Plot risk vs. reward.


In [20]:
reward_over_risk = vti_iau.reward/vti_iau.risk
reward_over_risk.plot()
xlabel('Percent of portfolio in VTI')
ylabel('Reward/Risk')


Out[20]:
<matplotlib.text.Text at 0x10c9749d0>

Compute optimal allocation between VTI and IAU.

Reward/risk is maximized when the portfolio is approximately 53% VTI and 47% IAU.


In [21]:
reward_over_risk.argmax()


Out[21]:
0.98999999999999999

Repeat for VTI and BND.


In [22]:
vti_bnd = pandas.DataFrame({
    'reward': pandas.Series([(r*prices_norm.vti + (1-r)*prices_norm.bnd).pct_change().mean() for r in pct_vti], index=pct_vti),
    'risk': pandas.Series([(r*prices_norm.vti + (1-r)*prices_norm.bnd).pct_change().std() for r in pct_vti], index=pct_vti)
})
ax = vti_bnd.plot(secondary_y='risk')
ax.set_xlabel('Percent of portfolio in VTI')
ax.set_ylabel('Mean of daily percent change')
ax.right_ax.set_ylabel('Standard deviation of daily percent change')
title('VTI vs. BND: Reward and Risk')


Out[22]:
<matplotlib.text.Text at 0x10cc528d0>

In [23]:
reward_over_risk = vti_bnd.reward/vti_bnd.risk
reward_over_risk.plot()
xlabel('Percent of portfolio in VTI')
ylabel('Reward/Risk')


Out[23]:
<matplotlib.text.Text at 0x10cc72690>

Reward/risk is mazimized at 14% VTI and 86% BND.


In [24]:
reward_over_risk.argmax()


Out[24]:
0.41000000000000003

Find the maximum reward given a risk constraint.

Suppose that we require the standard deviation of the daily percent change to be less than 0.01.

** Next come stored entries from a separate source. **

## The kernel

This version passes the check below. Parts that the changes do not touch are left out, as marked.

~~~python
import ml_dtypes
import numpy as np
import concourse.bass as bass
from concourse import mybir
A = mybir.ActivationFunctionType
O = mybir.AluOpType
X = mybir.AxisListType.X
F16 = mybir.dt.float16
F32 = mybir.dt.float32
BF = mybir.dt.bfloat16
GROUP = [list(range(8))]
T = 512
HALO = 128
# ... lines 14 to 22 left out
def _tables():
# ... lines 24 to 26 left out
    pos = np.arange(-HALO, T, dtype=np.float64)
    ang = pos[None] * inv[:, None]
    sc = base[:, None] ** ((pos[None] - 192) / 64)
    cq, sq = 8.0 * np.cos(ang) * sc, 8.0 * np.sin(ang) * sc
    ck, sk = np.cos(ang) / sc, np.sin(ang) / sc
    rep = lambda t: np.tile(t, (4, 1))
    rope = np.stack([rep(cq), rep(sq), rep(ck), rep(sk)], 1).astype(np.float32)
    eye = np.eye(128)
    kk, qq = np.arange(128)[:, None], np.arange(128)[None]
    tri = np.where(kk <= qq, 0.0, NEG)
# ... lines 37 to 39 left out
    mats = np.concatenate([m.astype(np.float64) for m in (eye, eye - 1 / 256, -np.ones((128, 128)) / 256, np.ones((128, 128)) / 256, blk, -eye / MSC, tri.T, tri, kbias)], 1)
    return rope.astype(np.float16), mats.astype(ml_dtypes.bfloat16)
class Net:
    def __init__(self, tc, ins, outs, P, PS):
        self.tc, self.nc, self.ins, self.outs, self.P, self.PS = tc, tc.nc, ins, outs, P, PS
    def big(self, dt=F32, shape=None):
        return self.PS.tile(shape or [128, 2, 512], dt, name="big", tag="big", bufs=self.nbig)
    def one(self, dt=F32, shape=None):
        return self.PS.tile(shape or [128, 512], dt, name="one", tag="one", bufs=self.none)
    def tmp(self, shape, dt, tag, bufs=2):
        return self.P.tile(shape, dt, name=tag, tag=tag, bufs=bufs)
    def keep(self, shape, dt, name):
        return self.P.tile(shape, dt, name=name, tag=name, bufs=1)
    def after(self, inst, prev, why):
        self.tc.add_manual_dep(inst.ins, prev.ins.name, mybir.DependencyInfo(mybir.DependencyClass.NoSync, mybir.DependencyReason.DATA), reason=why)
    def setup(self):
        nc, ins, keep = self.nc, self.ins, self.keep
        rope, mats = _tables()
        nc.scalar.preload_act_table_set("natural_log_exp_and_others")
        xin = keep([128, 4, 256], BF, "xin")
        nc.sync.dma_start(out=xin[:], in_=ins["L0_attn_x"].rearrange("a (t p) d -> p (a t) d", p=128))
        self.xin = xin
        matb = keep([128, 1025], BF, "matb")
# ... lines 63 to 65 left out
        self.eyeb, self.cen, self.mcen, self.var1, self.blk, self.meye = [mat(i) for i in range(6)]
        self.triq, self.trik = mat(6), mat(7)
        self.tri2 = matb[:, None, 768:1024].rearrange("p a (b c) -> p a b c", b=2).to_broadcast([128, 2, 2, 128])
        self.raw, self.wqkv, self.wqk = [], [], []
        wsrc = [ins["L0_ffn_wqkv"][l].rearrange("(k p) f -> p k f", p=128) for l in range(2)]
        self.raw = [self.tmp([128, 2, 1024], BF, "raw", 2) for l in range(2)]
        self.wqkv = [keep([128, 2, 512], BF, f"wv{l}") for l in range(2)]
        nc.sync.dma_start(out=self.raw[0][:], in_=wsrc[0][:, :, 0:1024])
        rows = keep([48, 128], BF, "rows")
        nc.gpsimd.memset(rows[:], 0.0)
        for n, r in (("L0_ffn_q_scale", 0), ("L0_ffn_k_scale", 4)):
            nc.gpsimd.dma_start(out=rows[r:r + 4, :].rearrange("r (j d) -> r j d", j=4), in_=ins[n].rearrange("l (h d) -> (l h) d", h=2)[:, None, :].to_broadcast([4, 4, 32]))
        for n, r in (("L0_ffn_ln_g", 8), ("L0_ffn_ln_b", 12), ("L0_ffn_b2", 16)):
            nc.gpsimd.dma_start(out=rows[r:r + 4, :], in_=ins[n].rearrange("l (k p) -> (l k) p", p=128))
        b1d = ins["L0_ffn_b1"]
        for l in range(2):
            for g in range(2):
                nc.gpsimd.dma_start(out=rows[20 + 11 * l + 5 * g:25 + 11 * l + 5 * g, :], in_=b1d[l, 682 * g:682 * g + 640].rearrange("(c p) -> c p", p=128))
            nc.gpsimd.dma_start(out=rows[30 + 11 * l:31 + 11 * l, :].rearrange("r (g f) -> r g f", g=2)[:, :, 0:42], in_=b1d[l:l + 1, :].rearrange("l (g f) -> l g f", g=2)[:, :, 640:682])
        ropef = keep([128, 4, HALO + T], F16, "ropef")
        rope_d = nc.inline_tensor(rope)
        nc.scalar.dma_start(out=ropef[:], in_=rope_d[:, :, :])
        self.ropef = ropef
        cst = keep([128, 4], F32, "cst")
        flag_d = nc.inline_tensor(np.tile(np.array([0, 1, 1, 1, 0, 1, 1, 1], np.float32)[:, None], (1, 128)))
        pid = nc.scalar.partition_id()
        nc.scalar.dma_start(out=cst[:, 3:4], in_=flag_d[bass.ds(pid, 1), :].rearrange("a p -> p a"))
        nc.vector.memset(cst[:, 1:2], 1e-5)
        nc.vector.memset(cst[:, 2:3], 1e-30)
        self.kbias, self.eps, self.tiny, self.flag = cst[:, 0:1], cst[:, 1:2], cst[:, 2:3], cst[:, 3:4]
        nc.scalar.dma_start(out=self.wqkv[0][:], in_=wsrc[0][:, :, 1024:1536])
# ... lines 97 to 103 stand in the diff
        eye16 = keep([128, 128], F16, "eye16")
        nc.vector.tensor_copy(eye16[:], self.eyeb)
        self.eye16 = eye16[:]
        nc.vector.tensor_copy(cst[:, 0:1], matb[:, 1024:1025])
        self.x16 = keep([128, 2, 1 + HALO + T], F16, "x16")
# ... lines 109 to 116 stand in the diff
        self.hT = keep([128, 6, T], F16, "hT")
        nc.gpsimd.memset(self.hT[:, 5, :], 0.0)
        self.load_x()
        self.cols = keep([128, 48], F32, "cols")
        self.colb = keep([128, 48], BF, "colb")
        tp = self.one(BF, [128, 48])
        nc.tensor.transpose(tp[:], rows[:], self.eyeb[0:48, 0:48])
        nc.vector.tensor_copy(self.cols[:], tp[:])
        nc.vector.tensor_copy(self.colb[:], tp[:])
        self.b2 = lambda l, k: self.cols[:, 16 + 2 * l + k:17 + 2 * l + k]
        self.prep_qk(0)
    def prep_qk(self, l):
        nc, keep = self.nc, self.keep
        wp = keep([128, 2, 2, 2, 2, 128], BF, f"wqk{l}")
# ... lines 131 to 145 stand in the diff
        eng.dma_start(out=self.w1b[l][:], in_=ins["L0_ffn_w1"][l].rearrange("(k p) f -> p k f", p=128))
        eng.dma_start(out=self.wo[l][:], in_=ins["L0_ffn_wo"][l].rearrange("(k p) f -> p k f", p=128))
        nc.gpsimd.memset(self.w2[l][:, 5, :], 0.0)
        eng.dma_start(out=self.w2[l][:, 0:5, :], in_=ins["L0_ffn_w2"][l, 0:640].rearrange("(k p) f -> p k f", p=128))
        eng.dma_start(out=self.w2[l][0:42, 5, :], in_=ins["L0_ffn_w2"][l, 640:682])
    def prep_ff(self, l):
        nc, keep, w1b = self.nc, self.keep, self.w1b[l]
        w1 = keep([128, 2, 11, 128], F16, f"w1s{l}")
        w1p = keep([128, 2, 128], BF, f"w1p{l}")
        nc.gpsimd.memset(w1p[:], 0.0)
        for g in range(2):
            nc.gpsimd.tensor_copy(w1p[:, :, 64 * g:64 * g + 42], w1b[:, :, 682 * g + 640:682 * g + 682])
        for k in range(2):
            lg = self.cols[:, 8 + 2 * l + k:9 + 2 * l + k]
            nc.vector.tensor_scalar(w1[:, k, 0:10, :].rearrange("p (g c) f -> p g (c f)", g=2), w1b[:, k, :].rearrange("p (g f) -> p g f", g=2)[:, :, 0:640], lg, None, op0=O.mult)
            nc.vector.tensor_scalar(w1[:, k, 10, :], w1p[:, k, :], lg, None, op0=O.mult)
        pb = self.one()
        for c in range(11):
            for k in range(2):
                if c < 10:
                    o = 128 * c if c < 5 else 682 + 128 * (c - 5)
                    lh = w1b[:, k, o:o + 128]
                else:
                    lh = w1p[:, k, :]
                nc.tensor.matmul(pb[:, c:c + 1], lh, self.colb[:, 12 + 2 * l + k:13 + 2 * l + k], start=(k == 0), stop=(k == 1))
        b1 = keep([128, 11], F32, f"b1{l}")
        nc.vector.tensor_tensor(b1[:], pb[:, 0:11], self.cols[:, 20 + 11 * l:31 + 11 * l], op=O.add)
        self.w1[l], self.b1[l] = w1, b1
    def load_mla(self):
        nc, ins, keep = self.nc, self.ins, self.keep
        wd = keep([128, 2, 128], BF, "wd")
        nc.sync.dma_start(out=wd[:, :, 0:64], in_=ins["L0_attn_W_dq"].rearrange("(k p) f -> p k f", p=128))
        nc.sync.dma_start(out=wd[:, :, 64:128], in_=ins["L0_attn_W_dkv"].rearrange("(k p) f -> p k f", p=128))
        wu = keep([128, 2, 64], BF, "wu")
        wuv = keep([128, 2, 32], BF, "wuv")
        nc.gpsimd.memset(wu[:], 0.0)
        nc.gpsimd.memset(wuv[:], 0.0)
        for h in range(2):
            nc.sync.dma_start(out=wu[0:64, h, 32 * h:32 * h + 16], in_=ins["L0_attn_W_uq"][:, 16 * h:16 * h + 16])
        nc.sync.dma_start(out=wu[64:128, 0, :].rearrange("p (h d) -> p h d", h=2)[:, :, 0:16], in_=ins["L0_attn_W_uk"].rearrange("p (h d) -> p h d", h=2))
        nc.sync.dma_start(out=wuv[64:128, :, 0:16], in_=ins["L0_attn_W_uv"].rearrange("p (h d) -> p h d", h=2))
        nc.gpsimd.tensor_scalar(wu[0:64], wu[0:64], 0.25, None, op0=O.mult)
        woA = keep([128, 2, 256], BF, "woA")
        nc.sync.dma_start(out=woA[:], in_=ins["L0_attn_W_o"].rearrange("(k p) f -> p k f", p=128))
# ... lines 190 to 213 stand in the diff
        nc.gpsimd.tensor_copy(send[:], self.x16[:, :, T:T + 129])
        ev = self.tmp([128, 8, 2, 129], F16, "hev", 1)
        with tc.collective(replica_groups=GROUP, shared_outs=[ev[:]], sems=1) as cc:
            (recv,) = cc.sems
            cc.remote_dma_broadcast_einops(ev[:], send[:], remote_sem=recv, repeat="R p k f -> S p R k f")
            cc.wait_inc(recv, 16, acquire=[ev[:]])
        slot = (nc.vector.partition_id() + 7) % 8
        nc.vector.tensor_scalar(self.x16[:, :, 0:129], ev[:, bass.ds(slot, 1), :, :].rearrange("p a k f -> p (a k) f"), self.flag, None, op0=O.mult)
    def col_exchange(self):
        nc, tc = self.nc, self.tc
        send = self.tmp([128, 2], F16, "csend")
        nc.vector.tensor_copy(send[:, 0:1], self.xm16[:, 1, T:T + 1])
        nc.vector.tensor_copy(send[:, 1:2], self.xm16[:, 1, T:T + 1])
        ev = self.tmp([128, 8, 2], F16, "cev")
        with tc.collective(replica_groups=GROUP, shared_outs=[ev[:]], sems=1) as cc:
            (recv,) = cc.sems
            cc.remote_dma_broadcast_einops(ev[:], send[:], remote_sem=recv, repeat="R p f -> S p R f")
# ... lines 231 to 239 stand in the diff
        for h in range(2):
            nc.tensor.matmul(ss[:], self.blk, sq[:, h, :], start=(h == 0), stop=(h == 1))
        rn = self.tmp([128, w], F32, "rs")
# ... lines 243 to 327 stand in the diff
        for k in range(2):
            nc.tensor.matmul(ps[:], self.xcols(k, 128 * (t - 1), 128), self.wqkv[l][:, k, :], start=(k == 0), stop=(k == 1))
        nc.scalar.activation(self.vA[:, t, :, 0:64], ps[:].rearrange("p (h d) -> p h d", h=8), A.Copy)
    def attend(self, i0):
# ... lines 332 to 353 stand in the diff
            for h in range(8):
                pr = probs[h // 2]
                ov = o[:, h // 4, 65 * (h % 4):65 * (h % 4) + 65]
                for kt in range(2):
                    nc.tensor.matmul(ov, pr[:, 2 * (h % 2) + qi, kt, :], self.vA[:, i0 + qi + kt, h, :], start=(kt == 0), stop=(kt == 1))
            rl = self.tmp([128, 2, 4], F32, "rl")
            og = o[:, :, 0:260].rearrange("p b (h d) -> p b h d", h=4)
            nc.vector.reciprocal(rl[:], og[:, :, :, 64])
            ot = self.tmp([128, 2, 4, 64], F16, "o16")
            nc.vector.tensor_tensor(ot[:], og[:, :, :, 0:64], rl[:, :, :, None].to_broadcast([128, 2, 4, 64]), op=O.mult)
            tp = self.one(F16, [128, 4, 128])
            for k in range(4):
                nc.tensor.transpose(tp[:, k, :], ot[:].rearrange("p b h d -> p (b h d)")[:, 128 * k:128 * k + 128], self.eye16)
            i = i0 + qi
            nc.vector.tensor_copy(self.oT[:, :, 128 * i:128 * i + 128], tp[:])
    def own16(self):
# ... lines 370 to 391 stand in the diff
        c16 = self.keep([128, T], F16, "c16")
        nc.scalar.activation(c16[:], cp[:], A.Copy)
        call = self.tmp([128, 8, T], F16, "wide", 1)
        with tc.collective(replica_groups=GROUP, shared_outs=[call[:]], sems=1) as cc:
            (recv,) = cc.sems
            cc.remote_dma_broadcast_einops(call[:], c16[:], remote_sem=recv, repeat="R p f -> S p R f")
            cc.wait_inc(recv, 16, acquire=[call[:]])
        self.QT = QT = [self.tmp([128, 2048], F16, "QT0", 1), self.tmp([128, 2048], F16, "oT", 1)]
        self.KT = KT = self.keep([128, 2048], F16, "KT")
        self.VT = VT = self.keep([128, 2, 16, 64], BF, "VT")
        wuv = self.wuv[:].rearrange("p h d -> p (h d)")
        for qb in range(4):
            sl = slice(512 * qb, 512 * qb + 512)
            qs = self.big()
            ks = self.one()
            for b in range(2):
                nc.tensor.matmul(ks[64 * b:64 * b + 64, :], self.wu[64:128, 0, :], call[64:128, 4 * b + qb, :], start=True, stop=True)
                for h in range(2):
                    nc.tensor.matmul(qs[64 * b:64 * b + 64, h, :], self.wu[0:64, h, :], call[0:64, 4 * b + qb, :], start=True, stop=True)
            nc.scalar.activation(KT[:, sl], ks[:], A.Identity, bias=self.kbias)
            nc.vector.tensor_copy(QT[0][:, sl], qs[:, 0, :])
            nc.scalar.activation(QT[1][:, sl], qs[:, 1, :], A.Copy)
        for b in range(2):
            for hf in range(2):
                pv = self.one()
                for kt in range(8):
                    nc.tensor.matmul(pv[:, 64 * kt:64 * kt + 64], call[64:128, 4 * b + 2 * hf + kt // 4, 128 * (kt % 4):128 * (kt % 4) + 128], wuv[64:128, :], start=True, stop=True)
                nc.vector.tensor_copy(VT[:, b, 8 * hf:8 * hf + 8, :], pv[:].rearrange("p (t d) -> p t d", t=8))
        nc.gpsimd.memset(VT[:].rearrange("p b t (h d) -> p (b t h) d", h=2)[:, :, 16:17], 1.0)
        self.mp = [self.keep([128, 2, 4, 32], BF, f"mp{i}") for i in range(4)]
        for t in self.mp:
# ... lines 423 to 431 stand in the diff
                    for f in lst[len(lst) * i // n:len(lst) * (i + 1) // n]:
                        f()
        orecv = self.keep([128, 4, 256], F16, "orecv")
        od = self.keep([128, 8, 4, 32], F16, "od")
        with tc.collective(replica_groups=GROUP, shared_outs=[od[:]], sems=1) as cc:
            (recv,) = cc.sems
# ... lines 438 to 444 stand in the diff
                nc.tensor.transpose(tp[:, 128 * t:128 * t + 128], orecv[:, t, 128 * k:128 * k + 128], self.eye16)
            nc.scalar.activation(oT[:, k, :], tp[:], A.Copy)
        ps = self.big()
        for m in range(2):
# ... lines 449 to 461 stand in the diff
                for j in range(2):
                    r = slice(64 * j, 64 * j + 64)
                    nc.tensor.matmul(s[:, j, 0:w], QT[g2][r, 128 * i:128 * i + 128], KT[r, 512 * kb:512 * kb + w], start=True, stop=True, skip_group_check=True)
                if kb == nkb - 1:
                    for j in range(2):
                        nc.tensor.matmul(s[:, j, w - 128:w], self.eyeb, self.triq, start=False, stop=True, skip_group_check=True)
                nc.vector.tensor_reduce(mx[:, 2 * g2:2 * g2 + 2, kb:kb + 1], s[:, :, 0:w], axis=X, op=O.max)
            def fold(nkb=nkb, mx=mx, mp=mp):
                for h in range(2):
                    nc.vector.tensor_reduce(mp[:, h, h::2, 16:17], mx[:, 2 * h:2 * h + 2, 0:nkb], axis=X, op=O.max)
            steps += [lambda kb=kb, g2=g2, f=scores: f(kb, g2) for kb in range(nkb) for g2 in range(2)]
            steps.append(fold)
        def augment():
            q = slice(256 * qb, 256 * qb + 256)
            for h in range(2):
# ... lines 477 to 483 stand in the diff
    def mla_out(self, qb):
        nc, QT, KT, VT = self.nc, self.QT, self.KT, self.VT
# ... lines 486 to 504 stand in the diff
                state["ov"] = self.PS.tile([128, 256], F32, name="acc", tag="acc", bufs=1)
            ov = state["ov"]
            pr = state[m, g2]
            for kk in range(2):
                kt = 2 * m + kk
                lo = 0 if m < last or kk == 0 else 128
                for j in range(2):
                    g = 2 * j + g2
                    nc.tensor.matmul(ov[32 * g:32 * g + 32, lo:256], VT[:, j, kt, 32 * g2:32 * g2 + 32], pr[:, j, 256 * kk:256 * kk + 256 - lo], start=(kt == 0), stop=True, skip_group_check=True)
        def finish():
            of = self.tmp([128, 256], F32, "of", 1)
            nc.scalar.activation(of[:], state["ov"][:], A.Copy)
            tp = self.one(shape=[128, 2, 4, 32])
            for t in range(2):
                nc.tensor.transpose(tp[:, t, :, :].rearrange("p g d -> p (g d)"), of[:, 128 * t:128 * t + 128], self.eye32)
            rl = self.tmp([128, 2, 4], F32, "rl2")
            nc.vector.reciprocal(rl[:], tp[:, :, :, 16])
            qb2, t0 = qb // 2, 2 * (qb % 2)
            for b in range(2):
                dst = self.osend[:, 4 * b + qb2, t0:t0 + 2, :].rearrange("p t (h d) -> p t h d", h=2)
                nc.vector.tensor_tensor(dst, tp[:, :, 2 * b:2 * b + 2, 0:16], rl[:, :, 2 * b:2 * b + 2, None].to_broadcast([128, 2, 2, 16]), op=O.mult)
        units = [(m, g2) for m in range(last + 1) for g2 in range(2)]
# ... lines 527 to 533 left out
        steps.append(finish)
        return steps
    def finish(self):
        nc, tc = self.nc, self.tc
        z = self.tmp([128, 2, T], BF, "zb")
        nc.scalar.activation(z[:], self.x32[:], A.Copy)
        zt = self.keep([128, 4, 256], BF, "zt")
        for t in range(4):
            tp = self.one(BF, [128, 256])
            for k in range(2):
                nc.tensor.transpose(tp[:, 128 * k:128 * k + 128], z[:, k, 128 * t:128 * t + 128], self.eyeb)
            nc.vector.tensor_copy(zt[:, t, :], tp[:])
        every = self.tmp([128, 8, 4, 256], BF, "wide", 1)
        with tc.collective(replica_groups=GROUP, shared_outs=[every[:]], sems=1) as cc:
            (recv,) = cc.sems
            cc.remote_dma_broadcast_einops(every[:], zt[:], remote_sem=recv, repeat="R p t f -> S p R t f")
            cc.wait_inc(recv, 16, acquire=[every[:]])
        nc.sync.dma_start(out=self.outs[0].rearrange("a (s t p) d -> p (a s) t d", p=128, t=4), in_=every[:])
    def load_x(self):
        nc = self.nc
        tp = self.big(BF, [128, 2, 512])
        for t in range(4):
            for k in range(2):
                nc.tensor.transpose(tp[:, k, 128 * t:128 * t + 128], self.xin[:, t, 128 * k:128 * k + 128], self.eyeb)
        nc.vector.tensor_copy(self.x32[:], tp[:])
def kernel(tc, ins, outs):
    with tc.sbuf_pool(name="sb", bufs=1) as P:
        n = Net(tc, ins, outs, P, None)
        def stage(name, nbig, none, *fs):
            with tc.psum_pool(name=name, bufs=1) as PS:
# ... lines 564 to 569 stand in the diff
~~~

Given this risk constraint, reward is maximized at 77% VTI and 23% BND.


In [25]:
vti_bnd[vti_bnd.risk < 0.01].iloc[-1]


Out[25]:
reward    0.000800
risk      0.007029
Name: 0.99, dtype: float64

Plot the trajectory of three hypothetical portfolios.


In [26]:
portfolios = pandas.DataFrame({
    'bnd heavy': 0.15*prices_norm.vti + 0.15*prices_norm.iau + 0.70*prices_norm.bnd,
    'iau heavy': 0.15*prices_norm.vti + 0.70*prices_norm.iau + 0.15*prices_norm.bnd,
    'vti heavy': 0.70*prices_norm.vti + 0.15*prices_norm.iau + 0.15*prices_norm.bnd,
    'mixed':     0.45*prices_norm.vti + 0.43*prices_norm.iau + 0.12*prices_norm.bnd,
})
portfolios.plot()


Out[26]:
<matplotlib.axes.AxesSubplot at 0x10c44c790>

Get the statistics of these portfolios.


In [27]:
portfolios.pct_change().describe()


Out[27]:
bnd heavy iau heavy mixed vti heavy
count 467.000000 467.000000 467.000000 467.000000
mean 0.000089 -0.000305 0.000161 0.000522
std 0.002568 0.007536 0.005703 0.005609
min -0.017204 -0.062706 -0.045805 -0.028828
25% -0.001041 -0.003362 -0.002408 -0.002371
50% 0.000293 0.000025 0.000579 0.000952
75% 0.001456 0.003327 0.003191 0.004036
max 0.012962 0.031291 0.022142 0.015467

So what does this all mean? I have no idea.